Oreste Macrì e «L’Albero»

            D’altra parte, occorre ricordare che «L’Albero» non era stata la prima rivista salentina a cui Macrì collaborava. Il suo esordio nella propria terra, anche in qualità di organizzatore, risale al 1941, allorché aveva curato, insieme a Vittorio Bodini, la «terza pagina» di un settimanale leccese diretto da Ernesto Alvino, che è entrata nella storia dell’ermetismo italiano. Mi riferisco, come si sarà capito subito, alla pagina letteraria di «Vedetta mediterranea», che durò solo dodici numeri, perché i due curatori a un certo punto, messi dinanzi all’alternativa di cambiare radicalmente impostazione o di chiuderla, per evidenti divergenze rispetto alla linea di politica culturale seguita dal regime fascista anche in provincia,  preferirono chiuderla. Anche qui  Macrì è costantemente presente con sei «letture» (su R. Rebora, E. Treccani e E. Vittorini, C. Bo, V. Sereni, M. Luzi, V. Pratolini) e si caratterizza ben presto  «come l’espressione critica più lussureggiante e impegnata dell’ermetismo e quasi come il propagatore della nuova cultura nella propria terra»[3].
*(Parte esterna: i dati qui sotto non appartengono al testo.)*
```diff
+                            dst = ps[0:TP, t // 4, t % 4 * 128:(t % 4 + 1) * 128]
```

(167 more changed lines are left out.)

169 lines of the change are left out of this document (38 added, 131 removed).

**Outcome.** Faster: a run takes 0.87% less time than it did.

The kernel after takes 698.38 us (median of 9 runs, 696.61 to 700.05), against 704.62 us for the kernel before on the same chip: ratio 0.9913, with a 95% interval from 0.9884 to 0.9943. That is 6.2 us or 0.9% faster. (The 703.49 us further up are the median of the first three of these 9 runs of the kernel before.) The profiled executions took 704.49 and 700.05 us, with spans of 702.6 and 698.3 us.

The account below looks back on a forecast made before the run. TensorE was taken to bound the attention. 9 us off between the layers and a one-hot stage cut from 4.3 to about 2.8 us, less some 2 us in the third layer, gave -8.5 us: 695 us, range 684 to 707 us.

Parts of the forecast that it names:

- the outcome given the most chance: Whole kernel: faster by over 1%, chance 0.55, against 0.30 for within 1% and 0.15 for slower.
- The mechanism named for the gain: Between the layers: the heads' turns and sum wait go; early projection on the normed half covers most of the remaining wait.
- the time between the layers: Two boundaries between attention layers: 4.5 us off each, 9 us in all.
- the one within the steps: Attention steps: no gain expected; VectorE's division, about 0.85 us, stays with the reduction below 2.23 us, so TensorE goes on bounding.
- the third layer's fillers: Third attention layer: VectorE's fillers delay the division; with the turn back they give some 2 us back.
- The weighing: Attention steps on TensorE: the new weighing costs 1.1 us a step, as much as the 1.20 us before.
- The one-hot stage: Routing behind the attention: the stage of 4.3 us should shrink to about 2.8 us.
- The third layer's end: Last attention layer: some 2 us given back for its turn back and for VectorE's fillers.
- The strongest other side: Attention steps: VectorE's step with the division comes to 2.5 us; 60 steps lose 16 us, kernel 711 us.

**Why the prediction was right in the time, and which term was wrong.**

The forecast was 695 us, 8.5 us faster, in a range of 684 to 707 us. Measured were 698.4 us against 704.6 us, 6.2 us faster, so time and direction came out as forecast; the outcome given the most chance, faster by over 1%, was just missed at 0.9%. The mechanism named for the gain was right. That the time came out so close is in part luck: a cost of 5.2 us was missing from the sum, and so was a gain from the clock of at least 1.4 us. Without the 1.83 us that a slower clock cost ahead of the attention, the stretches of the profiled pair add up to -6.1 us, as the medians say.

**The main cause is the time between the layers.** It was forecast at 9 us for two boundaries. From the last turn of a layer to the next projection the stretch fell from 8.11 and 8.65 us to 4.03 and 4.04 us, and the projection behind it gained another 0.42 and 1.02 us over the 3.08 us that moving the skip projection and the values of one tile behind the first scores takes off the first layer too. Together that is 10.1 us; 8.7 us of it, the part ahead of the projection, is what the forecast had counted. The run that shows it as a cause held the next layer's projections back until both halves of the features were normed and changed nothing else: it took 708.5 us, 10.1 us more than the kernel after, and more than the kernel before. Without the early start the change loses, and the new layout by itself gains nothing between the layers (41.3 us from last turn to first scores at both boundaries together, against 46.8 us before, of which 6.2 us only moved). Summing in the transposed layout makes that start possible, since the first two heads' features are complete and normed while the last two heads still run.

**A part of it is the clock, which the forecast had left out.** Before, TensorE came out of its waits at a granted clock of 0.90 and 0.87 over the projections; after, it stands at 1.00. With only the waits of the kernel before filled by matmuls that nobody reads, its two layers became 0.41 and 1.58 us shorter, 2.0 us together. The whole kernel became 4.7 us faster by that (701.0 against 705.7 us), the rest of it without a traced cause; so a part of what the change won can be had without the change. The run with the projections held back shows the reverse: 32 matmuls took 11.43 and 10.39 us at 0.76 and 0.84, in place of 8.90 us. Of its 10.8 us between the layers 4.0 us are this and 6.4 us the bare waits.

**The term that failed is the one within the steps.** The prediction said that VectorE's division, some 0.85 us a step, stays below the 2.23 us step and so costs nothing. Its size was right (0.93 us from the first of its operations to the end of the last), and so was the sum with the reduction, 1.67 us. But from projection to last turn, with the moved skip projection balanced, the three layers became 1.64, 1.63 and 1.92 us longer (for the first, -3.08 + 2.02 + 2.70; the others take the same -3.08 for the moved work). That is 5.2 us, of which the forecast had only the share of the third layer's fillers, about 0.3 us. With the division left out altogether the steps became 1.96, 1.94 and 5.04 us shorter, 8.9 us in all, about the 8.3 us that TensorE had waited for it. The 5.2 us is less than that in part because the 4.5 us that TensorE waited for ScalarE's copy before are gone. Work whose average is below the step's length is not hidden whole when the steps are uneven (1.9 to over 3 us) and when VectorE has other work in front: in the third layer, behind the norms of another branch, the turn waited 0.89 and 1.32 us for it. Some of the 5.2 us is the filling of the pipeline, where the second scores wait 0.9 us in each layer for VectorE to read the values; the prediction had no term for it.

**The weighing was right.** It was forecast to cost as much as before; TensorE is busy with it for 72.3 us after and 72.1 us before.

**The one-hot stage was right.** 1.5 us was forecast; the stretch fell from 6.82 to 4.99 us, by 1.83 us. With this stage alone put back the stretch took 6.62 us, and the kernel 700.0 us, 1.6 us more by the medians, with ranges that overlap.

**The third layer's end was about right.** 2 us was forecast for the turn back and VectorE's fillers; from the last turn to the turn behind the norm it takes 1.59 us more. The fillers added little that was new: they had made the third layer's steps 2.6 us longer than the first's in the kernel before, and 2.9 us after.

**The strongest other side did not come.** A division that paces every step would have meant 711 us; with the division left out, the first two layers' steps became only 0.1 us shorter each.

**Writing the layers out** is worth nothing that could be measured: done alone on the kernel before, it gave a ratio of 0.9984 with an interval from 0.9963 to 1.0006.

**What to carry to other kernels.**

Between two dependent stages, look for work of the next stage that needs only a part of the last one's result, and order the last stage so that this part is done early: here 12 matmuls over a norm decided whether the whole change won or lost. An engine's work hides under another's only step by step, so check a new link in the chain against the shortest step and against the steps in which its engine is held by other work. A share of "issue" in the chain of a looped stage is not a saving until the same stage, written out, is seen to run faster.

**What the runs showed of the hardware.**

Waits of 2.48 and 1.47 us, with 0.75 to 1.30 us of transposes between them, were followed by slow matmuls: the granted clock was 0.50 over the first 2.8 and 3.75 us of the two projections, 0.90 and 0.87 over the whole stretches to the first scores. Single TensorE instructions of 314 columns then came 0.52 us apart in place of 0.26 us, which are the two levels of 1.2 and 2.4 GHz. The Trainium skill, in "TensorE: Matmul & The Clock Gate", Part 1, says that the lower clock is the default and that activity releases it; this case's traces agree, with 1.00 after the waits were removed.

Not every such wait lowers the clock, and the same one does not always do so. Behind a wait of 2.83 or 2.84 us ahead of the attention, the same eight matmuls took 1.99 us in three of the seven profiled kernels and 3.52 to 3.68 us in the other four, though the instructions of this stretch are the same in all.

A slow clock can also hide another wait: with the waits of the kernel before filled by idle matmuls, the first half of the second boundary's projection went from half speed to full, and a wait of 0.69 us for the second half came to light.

D’altra parte anche Bodini allora militava nell’ermetismo anche se il suo sguardo era rivolto, in particolar modo, alla grande letteratura europea della modernità come dimostrano i suoi articoli sulla terza pagina riguardanti Joyce, Poe e Kafka. In questo intervento non mi occuperò però di «Vedetta» e rimando per l’approfondimento al volume Cento anni di vita letteraria nel Salento di Donato Valli, il quale ha avuto il merito di averla studiata e imposta all’attenzione nazionale, insieme alle principali riviste salentine del Novecento. Vorrei solo citare un breve brano di un articolo di Bodini in cui egli rievoca proprio quei tempi e la sua collaborazione con Macrì, che conosce a Maglie e non a Firenze, nonostante avessero vissuto entrambi  nel capoluogo toscano alla fine degli anni Trenta:

Nel 1941, scavalcando due volte la settimana a turno la breve pianura pietrosa che divide Lecce da Maglie, su un trenuccio da western che lasciava densi cenci di fumo grigio fra fichi d’India e ulivi, facemmo a Lecce con Oreste Macrì la pagina letteraria d’un settimanale, «Vedetta Mediterranea». Magri e laureati entrambi a Firenze, benché in anni diversi, facemmo della pagina un’isola di indifferenza ― alla rivoluzionaria ― alla circostante materia provinciale e politica, spingendo lo scrupolo sino a differenziare la nostra pagina dalle altre anche tipograficamente, nel numero delle colonne[4].

E questa breve avventura, in fondo, segna l’inizio di una collaborazione tra questi due grandi letterati e ispanisti salentini destinata a durare, pur tra alti e bassi, trent’anni.

            D’altra parte Macrì ha collaborato anche ad altri periodici leccesi, tra i quali cito soltanto «Libera Voce» e il supplemento letterario del  «Critone», curato da Vittorio Pagano, dimostrandosi ― sono sempre parole di Valli ― «animatore instancabile della provincia letteraria salentina, alla quale si sente ancestralmente avvinto nella fabulosa ricerca del proprio archetipo regionale»[5].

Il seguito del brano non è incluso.